Federico Trucco: Great. So thanks a lot, Steven, for joining the call and for the great question regarding the Syngenta dynamics. So as you described, in Argentina we have achieved 100% success. We are, by far, the leaders in the inoculant business and also in the biofungicide side of our business in the seed treatment. And I believe Syngenta has obtained in Argentina a level of molecule penetration that is at much anywhere in the world. I think when we consider both channels export close to 40% to 50%. So that’s something Syngenta was not ever was not able to replicate in other geographies for their active ingredients. So the question was, how do we scale this up internationally in a way that is attractive to both parties, and that’s why we went into this long-term distribution collaboration and have an R&D component as well.

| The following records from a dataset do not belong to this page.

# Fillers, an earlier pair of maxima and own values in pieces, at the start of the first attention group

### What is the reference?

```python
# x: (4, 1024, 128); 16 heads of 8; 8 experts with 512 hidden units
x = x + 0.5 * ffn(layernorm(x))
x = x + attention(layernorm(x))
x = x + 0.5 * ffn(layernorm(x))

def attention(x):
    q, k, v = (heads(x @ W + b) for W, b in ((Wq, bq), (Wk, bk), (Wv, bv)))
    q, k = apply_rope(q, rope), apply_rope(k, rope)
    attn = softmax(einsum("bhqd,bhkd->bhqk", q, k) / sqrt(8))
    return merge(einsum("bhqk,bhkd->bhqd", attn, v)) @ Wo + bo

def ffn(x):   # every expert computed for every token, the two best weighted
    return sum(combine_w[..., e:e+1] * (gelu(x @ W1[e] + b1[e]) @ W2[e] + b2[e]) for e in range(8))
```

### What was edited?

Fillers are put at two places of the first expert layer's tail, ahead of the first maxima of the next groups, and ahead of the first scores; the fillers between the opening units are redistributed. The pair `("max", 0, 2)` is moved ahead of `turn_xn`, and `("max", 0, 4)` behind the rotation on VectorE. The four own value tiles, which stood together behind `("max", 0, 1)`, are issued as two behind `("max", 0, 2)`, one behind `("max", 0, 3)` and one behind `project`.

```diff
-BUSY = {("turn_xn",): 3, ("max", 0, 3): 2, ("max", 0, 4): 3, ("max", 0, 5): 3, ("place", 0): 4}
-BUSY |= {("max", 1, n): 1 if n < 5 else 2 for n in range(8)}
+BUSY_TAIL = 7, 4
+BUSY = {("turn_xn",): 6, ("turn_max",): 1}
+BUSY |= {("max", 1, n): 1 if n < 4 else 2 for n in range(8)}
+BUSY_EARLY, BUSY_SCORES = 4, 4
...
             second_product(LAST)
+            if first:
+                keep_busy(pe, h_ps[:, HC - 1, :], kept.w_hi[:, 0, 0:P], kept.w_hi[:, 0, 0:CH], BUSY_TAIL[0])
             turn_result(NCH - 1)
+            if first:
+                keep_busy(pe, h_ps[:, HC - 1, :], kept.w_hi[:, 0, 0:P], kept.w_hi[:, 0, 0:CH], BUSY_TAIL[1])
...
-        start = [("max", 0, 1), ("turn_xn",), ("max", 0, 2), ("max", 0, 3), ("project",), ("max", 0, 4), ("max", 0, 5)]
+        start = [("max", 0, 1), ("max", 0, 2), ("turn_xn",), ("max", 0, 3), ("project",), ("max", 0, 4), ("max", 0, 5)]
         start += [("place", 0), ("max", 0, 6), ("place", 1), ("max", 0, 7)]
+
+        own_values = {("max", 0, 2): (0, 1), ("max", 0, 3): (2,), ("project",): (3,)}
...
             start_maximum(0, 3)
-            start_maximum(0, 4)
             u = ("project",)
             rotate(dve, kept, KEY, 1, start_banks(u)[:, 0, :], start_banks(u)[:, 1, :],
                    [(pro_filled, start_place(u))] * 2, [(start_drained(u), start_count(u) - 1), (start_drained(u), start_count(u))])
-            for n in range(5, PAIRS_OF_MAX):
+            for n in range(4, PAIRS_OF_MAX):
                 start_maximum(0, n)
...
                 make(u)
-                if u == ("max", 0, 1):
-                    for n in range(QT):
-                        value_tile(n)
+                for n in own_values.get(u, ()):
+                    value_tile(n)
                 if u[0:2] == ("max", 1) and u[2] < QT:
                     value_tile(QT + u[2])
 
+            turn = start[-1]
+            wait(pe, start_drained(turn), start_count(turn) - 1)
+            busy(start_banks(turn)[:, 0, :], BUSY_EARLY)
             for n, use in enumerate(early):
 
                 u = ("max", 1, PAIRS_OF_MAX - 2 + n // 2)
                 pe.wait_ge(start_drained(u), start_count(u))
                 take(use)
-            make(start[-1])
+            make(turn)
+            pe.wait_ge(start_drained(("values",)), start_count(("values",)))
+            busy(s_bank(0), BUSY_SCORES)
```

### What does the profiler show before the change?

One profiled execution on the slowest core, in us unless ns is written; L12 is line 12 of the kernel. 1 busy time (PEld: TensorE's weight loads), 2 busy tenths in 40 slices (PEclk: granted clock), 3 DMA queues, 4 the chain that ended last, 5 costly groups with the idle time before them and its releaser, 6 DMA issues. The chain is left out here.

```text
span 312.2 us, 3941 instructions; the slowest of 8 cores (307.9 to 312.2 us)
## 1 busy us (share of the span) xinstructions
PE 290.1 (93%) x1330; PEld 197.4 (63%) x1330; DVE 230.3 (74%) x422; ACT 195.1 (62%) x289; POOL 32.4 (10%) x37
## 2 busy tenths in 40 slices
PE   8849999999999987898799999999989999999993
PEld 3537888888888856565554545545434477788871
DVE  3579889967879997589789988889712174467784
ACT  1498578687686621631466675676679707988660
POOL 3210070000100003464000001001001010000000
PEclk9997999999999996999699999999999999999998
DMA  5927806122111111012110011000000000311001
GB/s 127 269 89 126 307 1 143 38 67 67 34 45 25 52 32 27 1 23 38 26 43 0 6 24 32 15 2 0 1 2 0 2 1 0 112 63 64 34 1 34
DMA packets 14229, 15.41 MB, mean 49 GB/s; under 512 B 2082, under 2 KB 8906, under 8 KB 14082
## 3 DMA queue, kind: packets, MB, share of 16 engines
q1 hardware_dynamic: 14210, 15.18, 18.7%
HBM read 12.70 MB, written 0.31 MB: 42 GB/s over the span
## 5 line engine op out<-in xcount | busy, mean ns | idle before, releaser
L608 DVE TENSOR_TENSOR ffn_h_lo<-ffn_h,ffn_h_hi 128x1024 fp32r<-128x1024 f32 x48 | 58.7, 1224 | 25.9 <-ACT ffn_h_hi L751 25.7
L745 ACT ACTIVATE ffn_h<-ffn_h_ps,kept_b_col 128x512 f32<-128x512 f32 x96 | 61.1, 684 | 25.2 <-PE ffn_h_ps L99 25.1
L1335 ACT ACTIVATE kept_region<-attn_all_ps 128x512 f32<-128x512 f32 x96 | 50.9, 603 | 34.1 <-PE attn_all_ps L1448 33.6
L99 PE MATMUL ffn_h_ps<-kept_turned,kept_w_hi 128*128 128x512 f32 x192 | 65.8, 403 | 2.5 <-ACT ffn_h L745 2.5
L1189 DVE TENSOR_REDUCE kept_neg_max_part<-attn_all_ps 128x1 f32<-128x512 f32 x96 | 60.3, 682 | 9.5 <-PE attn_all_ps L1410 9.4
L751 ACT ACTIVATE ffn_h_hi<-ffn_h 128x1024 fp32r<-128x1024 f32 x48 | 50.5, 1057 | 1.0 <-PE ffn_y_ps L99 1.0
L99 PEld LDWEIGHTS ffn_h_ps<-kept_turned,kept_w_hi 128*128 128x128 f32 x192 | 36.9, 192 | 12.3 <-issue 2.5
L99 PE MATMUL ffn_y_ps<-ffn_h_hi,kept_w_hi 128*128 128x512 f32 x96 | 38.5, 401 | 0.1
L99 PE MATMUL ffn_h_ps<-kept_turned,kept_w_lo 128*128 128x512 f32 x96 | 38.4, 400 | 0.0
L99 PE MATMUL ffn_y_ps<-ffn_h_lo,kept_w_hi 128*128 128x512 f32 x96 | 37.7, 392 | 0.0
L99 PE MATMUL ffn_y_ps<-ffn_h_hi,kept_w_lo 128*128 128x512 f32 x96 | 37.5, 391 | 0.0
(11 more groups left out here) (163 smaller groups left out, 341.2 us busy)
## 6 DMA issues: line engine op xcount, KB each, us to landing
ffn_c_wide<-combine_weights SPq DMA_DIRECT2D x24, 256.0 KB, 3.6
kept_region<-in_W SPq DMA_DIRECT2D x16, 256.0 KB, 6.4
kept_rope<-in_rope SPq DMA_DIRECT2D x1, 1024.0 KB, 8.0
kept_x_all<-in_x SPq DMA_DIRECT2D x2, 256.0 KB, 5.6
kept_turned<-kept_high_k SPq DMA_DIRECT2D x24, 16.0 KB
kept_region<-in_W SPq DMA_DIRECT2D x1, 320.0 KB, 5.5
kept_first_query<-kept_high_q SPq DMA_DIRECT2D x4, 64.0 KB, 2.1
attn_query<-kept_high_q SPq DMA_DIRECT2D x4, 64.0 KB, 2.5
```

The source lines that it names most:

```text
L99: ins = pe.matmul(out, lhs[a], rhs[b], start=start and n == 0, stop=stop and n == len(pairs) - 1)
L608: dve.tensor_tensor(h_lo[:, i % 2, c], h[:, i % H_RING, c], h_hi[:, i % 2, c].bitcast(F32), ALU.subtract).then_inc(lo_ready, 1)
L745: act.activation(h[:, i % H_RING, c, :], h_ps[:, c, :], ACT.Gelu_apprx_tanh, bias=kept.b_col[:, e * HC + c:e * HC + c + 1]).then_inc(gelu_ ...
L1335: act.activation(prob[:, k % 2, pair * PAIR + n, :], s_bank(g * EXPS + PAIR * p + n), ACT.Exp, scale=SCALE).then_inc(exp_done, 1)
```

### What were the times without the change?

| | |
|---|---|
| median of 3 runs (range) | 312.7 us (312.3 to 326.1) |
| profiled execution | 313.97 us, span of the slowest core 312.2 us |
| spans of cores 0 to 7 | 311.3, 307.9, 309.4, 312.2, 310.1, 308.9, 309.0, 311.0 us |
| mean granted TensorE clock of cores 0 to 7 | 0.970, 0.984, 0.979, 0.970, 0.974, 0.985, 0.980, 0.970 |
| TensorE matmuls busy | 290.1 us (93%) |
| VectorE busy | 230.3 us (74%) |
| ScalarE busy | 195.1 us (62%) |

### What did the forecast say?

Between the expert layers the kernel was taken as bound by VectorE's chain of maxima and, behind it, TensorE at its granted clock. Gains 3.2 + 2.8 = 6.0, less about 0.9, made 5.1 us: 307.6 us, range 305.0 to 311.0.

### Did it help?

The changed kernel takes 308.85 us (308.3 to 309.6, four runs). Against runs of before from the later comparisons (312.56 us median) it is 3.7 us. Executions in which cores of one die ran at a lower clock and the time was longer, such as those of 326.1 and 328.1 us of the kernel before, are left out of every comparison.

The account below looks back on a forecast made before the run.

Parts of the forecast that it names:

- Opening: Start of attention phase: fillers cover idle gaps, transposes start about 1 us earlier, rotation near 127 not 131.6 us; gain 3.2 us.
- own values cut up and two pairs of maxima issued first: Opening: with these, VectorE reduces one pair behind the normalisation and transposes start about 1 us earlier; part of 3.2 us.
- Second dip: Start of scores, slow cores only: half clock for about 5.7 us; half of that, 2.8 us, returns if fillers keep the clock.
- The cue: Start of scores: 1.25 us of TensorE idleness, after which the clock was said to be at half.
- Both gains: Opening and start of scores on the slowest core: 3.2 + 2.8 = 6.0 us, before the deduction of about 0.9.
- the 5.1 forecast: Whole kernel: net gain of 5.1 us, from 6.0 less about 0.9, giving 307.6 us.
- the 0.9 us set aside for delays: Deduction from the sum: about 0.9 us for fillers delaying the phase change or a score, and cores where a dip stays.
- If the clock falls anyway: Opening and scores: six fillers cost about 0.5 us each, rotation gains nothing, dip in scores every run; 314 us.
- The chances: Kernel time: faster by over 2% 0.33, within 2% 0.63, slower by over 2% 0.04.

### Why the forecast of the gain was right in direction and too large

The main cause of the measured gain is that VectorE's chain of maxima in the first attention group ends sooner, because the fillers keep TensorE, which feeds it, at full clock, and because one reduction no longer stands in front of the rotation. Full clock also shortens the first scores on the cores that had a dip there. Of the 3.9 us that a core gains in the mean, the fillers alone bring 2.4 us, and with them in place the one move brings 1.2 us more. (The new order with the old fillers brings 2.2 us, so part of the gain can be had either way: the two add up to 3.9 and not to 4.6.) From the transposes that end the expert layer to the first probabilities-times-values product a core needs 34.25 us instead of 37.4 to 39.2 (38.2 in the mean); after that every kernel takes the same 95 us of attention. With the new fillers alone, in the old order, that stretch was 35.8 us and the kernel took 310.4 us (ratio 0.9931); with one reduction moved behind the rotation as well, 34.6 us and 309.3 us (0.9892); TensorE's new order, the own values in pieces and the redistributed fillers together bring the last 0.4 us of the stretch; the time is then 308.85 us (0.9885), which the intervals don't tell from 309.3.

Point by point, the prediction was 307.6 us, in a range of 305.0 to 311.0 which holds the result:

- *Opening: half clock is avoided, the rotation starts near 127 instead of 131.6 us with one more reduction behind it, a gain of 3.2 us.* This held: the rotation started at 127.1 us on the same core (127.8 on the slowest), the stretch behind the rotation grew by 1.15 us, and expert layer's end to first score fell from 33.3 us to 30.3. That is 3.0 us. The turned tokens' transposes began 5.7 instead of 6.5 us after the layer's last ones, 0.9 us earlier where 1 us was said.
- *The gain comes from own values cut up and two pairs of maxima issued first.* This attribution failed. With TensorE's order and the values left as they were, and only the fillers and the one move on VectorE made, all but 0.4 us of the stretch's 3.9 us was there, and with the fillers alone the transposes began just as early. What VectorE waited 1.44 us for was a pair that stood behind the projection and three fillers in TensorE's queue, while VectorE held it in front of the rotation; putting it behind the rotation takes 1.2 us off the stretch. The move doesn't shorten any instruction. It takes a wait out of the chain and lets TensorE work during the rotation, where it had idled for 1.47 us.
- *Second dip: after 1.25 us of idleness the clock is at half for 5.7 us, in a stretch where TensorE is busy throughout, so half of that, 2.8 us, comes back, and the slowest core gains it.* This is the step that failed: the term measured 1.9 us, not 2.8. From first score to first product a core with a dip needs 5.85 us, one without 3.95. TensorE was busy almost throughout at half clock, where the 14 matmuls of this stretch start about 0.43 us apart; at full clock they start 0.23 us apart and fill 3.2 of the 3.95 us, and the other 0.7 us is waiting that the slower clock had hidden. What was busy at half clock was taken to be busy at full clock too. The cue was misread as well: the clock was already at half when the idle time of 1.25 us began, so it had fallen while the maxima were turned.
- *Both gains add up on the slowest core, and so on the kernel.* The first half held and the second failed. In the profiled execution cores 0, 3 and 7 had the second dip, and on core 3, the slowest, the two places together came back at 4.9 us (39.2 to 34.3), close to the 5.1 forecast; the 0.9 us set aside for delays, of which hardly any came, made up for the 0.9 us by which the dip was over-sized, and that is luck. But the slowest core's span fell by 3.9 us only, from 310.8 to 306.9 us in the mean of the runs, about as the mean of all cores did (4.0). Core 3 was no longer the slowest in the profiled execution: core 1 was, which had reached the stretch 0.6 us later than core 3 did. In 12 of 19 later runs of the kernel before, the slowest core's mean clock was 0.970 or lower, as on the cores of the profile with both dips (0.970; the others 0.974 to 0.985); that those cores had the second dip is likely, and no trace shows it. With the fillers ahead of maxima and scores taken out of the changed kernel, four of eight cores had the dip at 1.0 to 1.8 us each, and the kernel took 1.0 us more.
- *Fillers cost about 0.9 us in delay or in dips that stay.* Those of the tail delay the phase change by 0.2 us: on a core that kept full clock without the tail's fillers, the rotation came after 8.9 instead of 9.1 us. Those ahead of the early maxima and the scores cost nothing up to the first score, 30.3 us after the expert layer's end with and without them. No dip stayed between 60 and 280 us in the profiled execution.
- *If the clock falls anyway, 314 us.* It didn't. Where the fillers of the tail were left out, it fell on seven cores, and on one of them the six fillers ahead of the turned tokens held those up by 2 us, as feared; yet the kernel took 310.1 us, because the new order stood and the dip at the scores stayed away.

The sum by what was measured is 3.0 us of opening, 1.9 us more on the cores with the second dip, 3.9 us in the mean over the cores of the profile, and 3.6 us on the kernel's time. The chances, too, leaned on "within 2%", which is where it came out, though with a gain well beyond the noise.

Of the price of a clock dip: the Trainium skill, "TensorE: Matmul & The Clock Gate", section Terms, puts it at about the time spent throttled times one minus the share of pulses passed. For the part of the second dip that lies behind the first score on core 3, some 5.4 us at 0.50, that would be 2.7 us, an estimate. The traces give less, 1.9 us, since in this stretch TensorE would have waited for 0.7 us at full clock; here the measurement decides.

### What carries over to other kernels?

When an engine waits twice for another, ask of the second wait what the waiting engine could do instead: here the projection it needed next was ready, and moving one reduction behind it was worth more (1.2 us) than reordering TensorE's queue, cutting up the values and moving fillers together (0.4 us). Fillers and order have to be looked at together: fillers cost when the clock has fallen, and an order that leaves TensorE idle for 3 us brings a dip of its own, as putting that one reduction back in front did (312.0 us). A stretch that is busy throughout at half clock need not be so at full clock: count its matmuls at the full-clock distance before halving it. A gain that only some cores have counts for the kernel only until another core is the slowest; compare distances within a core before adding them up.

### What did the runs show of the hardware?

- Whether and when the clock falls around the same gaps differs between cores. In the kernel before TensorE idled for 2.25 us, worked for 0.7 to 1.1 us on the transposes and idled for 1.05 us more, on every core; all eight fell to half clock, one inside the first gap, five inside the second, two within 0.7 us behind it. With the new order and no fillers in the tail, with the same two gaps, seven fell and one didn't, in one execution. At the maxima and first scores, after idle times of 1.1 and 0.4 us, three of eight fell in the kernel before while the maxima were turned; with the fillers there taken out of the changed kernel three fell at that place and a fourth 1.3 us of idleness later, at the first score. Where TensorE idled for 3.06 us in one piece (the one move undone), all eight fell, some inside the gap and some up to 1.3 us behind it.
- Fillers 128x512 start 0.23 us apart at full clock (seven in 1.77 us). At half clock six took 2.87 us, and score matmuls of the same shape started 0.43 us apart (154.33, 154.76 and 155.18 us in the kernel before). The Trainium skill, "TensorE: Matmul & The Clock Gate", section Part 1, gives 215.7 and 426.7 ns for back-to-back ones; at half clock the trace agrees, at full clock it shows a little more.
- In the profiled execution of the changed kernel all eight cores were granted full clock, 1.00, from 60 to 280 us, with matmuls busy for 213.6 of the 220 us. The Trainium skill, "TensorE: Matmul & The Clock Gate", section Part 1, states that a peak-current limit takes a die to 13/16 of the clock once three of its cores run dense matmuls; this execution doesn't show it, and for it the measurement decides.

So the footprint that we have in Argentina, we don’t have that footprint in Europe. We don’t have that footprint in the United States, let alone Asia, like China or Australia. So being able to build that ourselves organically, it will take a long time, being able to use the Syngenta’s existing footprint I think can give us an opportunity to quickly penetrate those markets with a one product category where we have done this jointly in a very successful way. So we are initially doing this only with inoculants and we selected part of the seed treatment portfolio. And this is not saying that we’re the opportunity to use Syngenta footprint for the that’s come out of . But that is not today . So that’s something that we might discuss in the future, we might even consider other opportunities.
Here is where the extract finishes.